Developer value-add incentives like rebates and low deposit terms as well as APRA's changes on serviceability assessments and interest rate announcements have begun to turn Melbourne’s land and house market.
Project marketer RPM’s residential market review reveals that Melbourne and Geelong’s new housing markets are showing signs of recovery due to a boost in buyer sentiment and positive sales momentum.
The pace of decline in quarterly sales volumes slowed during the June quarter with total lot sales across Melbourne’s and Geelong’s land market falling 8.6 per cent to 1,796 lots compared to the previous quarter.
While there was a slight uptick in monthly sales volumes from April to June Median lot price declined 5.2 per cent to $310,000.
Melbourne's Western growth corridor — were there is the greatest competition among new housing estates — recorded 729 gross lot sales for the quarter, accounting for 41 per cent of total sales across all growth corridors.
However, gross lot sales have fallen 68 per cent over the last four quarters compared to the year prior.
While the share of total lot sales in the Northern growth corridor increased from 23 per cent to 27 per cent, the 477 gross lot sales for the region represented a 58 per cent fall from the same quarter last year.
The south east growth corridor recorded 404 lot sales in the June quarter—half the sales volume compared to the same quarter a year ago.
Nevertheless, the share of total gross sales across all growth corridors increased from 15 per cent to 22 per cent.
In an attempt to reboot the market Melbourne developers have been offering house-and-land incentives valued up to $45,000 as sales of in the greenfield suburbs grind to a halt and lot prices start to fall.
The incentives include tens of thousands of dollars worth of price discounts, free landscape and fencing, the payment of builder deposits, pre-loaded credit cards and even the free installation of security systems.

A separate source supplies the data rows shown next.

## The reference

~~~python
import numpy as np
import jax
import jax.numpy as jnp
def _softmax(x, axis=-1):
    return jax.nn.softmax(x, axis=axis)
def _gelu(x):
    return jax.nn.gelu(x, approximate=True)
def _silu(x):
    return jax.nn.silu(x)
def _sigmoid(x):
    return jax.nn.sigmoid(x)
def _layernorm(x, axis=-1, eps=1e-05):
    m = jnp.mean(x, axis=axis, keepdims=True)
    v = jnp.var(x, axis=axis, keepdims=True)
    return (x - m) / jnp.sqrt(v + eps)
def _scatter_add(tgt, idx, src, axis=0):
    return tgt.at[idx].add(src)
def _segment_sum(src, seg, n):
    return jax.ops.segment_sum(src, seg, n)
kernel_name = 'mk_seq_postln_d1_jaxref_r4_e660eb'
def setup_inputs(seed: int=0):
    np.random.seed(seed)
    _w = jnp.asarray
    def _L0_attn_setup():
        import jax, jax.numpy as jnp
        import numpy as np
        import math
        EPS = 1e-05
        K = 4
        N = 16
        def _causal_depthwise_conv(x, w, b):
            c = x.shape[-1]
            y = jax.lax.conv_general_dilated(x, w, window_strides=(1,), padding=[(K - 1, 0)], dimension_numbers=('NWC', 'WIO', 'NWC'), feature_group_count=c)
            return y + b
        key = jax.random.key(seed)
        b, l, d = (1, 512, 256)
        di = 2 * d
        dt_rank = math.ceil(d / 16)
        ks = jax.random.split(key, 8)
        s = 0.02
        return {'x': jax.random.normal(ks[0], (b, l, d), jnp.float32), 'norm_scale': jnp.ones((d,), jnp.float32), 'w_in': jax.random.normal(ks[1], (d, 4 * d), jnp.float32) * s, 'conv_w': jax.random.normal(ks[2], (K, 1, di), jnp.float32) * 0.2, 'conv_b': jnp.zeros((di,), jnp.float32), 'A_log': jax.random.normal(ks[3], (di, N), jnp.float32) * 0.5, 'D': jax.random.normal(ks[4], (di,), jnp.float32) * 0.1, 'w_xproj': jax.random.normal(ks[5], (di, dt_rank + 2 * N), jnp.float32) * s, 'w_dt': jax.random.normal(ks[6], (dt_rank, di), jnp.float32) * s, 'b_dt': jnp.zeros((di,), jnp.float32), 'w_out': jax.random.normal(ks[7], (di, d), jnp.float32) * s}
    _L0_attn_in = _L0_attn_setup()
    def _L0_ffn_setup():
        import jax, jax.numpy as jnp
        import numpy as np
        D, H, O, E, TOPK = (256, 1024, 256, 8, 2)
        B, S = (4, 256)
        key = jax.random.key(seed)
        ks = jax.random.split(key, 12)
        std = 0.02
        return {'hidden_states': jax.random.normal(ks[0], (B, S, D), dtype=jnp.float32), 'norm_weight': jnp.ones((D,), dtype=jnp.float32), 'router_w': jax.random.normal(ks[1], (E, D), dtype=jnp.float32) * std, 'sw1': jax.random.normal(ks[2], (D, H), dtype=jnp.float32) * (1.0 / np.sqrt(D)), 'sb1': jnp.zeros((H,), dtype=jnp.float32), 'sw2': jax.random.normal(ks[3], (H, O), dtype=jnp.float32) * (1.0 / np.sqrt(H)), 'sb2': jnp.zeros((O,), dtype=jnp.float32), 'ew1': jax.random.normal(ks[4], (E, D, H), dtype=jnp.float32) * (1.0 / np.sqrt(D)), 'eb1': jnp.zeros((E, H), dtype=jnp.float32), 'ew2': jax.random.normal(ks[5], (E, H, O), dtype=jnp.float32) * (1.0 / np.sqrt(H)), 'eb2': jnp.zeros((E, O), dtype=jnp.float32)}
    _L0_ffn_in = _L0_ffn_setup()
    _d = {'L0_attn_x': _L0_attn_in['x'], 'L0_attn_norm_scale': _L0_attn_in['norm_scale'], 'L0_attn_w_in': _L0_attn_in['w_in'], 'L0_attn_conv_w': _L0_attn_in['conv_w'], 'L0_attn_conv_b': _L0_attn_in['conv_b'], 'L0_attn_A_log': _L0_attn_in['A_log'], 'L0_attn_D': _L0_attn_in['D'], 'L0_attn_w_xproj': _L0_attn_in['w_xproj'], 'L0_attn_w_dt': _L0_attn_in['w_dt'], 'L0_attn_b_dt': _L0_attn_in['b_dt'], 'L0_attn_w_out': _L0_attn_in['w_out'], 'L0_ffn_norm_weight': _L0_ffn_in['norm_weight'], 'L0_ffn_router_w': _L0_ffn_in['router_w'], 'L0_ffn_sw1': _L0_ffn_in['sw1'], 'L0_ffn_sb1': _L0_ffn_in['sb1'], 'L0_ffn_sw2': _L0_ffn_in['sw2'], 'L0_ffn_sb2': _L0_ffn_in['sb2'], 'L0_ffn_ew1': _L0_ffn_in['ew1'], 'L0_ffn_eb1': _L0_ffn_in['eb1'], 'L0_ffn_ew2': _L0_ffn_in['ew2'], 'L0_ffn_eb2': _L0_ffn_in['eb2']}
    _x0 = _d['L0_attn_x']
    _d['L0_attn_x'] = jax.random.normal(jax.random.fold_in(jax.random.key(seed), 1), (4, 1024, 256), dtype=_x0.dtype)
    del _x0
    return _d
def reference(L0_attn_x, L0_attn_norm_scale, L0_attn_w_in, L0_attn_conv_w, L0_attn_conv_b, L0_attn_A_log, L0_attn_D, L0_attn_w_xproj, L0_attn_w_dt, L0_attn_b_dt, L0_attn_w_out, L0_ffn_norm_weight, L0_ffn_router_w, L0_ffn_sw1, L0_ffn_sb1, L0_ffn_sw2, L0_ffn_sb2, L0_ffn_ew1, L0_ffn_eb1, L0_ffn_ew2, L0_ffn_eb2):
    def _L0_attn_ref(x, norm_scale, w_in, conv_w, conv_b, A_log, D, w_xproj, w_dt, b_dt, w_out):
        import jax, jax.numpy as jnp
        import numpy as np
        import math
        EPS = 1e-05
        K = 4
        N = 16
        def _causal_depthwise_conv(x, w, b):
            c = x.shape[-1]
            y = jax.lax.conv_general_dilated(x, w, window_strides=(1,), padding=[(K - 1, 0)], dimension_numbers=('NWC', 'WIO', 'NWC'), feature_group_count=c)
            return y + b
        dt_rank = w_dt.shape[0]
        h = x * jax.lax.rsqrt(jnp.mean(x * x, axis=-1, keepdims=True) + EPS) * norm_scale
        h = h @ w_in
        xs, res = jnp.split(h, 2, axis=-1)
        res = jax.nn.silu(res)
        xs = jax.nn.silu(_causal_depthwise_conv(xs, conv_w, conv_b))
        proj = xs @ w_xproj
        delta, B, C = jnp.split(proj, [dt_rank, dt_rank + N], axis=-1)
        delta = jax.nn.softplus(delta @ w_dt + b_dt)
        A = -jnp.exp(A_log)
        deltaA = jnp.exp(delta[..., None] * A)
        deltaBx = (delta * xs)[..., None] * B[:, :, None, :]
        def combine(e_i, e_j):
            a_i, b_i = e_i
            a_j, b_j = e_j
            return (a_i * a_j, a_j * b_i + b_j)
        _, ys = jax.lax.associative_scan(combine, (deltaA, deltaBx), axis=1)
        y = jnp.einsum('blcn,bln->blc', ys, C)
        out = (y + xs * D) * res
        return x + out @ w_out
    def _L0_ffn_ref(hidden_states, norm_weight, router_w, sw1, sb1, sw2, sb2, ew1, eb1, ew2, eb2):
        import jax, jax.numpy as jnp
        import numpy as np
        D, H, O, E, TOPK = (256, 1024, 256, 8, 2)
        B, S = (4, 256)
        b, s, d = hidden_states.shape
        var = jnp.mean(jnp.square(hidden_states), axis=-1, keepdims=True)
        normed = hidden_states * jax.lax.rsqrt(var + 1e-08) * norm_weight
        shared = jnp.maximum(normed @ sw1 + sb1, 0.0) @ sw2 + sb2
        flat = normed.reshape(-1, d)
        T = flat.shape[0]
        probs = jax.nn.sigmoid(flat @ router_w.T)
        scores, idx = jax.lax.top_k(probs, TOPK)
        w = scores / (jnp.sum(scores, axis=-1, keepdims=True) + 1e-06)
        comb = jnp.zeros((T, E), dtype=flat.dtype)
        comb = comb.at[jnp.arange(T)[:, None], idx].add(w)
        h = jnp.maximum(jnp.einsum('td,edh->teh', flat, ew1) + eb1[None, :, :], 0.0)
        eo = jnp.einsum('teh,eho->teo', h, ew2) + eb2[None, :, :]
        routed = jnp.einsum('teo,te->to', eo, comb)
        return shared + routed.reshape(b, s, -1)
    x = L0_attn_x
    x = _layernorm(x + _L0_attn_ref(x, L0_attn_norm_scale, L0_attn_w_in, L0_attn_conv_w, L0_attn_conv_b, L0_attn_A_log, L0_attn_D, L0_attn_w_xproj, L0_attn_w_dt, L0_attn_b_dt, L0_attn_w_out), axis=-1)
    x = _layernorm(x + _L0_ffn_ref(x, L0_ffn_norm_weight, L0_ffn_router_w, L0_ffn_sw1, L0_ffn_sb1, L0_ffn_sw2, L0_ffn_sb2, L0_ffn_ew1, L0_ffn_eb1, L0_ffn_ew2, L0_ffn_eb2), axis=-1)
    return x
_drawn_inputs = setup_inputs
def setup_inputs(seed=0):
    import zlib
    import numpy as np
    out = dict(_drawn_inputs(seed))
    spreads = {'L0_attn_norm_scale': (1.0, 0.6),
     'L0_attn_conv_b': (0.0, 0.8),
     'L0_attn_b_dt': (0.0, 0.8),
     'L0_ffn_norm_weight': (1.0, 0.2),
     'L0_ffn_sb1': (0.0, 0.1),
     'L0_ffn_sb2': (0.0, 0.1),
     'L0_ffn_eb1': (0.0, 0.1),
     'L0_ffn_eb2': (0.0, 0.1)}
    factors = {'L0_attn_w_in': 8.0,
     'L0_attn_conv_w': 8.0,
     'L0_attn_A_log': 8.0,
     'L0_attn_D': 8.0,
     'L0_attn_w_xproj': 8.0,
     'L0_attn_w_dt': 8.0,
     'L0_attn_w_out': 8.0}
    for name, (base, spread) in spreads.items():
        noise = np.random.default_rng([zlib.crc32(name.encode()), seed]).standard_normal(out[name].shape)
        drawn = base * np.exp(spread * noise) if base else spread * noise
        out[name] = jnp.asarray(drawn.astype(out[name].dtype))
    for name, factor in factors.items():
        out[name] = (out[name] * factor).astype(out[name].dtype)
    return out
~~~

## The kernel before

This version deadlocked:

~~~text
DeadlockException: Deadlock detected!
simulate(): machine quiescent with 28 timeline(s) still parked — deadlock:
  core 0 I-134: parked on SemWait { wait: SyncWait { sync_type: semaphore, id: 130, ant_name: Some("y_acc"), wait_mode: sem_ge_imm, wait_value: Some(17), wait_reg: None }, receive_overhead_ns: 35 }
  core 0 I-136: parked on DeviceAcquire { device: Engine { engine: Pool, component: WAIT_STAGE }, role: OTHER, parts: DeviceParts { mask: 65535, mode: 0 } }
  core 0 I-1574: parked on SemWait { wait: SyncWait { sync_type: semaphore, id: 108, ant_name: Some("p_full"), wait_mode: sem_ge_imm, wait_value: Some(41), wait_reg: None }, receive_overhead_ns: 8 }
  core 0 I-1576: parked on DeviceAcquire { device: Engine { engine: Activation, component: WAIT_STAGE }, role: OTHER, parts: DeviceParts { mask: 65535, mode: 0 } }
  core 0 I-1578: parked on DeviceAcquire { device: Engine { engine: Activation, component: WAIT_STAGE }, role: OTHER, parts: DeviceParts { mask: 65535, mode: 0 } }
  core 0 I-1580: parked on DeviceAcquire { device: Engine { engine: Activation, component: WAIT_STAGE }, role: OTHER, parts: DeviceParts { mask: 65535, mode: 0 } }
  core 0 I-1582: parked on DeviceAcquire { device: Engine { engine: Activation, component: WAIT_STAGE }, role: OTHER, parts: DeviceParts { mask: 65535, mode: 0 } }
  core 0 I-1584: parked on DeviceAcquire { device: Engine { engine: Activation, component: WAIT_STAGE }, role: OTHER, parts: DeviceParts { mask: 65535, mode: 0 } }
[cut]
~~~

RPM’s head of Communities Luke Kelly said there had been a slight uptick in monthly sales volumes from April to June, indicating that Melbourne's land market had potentially bottomed out.
“Competition among developers through reduced prices and continued incentives and rebates generated higher sales activity in the sub-$300,000 market,” Kelly said.
“There’s been a return of first home buyers given the decline in the median land price and increased level of buyer enquiries on the back of the June interest rate cut and news regarding APRA’s removal of the 7.25 per cent mortgage rate test.”
RPM said that while the data showed a positive change in the number of first home buyers in the lower quartile of budgets, we expect this to improve further — and as early as the September quarter — as the full effect of two interest rate cuts and APRA changes kicks in.
“We expect a gradual rather than a sharp rebound towards the back half of 2019 and into 2020,” Kelly said.
Oliver Hume chief operating officer Julian Coppini revealed that enquiries and sales at Oliver Hume projects in Melbourne had improved over recent weeks.
“This is a trend mirrored in the broader residential property market where auction clearance rates are now trending higher and prices appear to have stabilised and, in some cases, rebounding,” Coppini said.
“While prices moderated in the June quarter, other key indicators, including total volumes and time on market, are showing signs of recovery as sentiment and demand improves.”